**WHAT IS REQUIRED**.
Each line of the data that includes the string "inputs" is to be copied out.

RECORD SET Block Start

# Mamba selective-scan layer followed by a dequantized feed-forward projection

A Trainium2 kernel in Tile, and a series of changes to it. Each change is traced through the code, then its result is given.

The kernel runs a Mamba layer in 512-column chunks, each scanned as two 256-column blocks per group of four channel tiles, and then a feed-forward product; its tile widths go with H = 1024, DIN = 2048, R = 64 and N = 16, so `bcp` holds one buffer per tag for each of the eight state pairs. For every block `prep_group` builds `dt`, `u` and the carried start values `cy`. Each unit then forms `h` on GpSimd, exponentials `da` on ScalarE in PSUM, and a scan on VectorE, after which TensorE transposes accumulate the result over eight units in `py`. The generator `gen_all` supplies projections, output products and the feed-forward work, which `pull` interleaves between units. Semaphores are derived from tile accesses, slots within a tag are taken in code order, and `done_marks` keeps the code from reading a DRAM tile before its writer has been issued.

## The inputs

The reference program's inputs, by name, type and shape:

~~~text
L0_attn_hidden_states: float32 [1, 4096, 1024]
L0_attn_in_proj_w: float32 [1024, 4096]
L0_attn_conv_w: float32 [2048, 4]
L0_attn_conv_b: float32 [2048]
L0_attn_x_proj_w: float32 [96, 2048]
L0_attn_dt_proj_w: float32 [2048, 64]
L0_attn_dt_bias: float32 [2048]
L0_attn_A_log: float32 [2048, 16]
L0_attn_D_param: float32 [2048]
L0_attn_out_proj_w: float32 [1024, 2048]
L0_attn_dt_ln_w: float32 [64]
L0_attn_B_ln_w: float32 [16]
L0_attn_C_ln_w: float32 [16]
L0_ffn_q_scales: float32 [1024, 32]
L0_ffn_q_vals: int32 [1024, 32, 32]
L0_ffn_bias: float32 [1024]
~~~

RECORD SET Block End

**RESPONSE TO THIS EXERCISE**.
## The inputs
The reference program's inputs, by name, type and shape:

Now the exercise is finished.